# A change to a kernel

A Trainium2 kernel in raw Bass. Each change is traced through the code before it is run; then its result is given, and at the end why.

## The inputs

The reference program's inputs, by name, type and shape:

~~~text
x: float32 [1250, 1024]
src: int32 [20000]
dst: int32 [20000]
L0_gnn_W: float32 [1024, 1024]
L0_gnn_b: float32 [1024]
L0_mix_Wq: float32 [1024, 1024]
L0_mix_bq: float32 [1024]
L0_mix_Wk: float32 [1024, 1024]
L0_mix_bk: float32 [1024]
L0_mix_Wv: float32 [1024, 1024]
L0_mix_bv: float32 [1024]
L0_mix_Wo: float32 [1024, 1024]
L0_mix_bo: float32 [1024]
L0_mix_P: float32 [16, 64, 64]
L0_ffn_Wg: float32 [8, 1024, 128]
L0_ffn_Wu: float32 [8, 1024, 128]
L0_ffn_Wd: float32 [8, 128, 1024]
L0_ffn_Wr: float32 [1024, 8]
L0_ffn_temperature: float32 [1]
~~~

Your instructions:
Where a line contains the word "change", copy that line from the listing above.

Response below:
# A change to a kernel
A Trainium2 kernel in raw Bass. Each change is traced through the code before it is run; then its result is given, and at the end why.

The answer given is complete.